Data to use:
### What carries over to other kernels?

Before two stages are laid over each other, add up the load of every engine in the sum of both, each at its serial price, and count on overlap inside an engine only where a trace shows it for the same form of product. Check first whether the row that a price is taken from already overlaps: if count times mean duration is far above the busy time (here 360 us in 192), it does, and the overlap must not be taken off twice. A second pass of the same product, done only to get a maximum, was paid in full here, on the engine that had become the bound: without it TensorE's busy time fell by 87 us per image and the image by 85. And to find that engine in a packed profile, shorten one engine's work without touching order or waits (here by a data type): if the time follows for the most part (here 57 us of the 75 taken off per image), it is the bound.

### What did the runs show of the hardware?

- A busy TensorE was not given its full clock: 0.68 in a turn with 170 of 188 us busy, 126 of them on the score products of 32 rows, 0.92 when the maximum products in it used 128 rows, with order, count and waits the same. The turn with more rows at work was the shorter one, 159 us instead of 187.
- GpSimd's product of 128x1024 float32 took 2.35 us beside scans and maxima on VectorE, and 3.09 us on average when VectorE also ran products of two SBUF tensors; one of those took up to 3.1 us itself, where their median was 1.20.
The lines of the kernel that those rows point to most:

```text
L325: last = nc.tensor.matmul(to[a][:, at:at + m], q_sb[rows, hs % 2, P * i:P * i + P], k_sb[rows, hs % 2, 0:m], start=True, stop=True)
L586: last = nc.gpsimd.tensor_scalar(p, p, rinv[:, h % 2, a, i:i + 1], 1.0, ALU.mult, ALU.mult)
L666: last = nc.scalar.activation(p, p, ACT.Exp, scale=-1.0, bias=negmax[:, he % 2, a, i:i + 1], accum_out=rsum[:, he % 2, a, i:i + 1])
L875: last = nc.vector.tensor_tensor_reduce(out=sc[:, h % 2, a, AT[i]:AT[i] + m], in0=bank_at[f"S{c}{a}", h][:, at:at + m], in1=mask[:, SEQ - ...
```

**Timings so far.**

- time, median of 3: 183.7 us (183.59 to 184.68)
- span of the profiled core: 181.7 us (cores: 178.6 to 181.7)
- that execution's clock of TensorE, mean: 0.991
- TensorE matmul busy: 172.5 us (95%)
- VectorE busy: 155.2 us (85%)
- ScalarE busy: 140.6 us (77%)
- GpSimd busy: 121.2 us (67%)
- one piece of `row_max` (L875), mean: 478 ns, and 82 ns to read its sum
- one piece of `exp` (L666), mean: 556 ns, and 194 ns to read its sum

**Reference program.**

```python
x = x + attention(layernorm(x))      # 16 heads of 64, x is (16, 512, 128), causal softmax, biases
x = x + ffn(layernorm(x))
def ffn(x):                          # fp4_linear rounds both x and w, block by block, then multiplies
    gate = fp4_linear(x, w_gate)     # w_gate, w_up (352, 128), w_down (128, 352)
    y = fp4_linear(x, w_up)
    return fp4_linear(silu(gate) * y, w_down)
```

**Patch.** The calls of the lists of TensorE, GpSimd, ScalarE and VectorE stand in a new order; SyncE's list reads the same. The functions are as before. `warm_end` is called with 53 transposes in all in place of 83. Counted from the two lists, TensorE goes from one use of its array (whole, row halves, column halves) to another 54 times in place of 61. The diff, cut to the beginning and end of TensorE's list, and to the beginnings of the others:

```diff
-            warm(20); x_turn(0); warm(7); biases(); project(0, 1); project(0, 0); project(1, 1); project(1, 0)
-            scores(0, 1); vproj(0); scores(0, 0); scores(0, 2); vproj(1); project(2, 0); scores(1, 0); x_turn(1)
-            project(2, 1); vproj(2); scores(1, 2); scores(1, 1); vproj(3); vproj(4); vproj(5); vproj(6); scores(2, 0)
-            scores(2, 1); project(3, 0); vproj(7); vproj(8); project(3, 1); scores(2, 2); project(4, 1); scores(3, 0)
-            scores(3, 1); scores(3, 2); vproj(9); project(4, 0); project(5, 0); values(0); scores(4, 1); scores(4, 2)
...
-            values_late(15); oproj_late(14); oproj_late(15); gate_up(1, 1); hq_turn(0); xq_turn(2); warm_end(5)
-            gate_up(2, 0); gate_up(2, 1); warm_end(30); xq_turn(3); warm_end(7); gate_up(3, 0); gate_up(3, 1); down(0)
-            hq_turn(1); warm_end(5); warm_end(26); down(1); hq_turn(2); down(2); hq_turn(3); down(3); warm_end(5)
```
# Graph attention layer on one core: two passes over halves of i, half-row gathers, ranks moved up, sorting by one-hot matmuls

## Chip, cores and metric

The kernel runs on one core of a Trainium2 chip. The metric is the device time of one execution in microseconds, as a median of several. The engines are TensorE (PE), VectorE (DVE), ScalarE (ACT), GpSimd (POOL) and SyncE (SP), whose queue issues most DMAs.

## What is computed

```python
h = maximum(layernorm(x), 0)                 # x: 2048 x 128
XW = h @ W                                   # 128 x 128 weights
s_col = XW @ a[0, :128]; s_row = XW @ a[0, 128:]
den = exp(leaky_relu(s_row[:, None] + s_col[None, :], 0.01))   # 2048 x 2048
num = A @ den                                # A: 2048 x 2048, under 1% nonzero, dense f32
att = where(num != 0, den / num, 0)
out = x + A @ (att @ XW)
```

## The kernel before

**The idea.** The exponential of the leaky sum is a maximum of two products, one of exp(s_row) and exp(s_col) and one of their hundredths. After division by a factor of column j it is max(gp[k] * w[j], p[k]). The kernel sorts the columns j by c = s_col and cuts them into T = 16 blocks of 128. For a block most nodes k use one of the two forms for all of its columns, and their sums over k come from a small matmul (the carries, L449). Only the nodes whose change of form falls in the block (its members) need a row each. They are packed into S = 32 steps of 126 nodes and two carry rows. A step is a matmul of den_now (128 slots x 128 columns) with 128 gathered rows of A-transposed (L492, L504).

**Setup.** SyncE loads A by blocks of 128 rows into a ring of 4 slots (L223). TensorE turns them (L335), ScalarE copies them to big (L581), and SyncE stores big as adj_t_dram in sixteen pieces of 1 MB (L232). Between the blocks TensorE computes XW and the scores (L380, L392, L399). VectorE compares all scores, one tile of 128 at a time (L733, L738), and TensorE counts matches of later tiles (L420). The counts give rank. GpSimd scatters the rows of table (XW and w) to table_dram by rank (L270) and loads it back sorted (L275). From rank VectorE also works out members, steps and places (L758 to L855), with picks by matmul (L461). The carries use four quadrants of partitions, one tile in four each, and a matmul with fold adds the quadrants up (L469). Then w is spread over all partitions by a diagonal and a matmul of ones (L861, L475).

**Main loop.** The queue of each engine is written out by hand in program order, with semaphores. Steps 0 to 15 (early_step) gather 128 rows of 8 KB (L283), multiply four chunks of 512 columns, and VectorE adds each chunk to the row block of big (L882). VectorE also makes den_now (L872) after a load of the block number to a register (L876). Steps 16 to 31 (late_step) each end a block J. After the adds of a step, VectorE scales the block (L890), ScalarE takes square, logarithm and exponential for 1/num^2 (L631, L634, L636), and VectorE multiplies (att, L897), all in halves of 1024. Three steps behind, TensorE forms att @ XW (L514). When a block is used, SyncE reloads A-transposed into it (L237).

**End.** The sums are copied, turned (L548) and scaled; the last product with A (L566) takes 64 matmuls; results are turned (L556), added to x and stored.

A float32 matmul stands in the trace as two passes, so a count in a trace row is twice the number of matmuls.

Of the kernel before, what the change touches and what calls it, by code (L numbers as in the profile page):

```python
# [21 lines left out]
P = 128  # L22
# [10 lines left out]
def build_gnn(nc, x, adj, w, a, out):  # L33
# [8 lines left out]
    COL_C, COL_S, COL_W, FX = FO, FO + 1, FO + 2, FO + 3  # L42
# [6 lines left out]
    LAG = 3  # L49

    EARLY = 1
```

What to do: Make a list of all lines in the data that contain "queue".

Response box:
The kernel runs on one core of a Trainium2 chip. The metric is the device time of one execution in microseconds, as a median of several. The engines are TensorE (PE), VectorE (DVE), ScalarE (ACT), GpSimd (POOL) and SyncE (SP), whose queue issues most DMAs.
**Main loop.** The queue of each engine is written out by hand in program order, with semaphores. Steps 0 to 15 (early_step) gather 128 rows of 8 KB (L283), multiply four chunks of 512 columns, and VectorE adds each chunk to the row block of big (L882). VectorE also makes den_now (L872) after a load of the block number to a register (L876). Steps 16 to 31 (late_step) each end a block J. After the adds of a step, VectorE scales the block (L890), ScalarE takes square, logarithm and exponential for 1/num^2 (L631, L634, L636), and VectorE multiplies (att, L897), all in halves of 1024. Three steps behind, TensorE forms att @ XW (L514). When a block is used, SyncE reloads A-transposed into it (L237).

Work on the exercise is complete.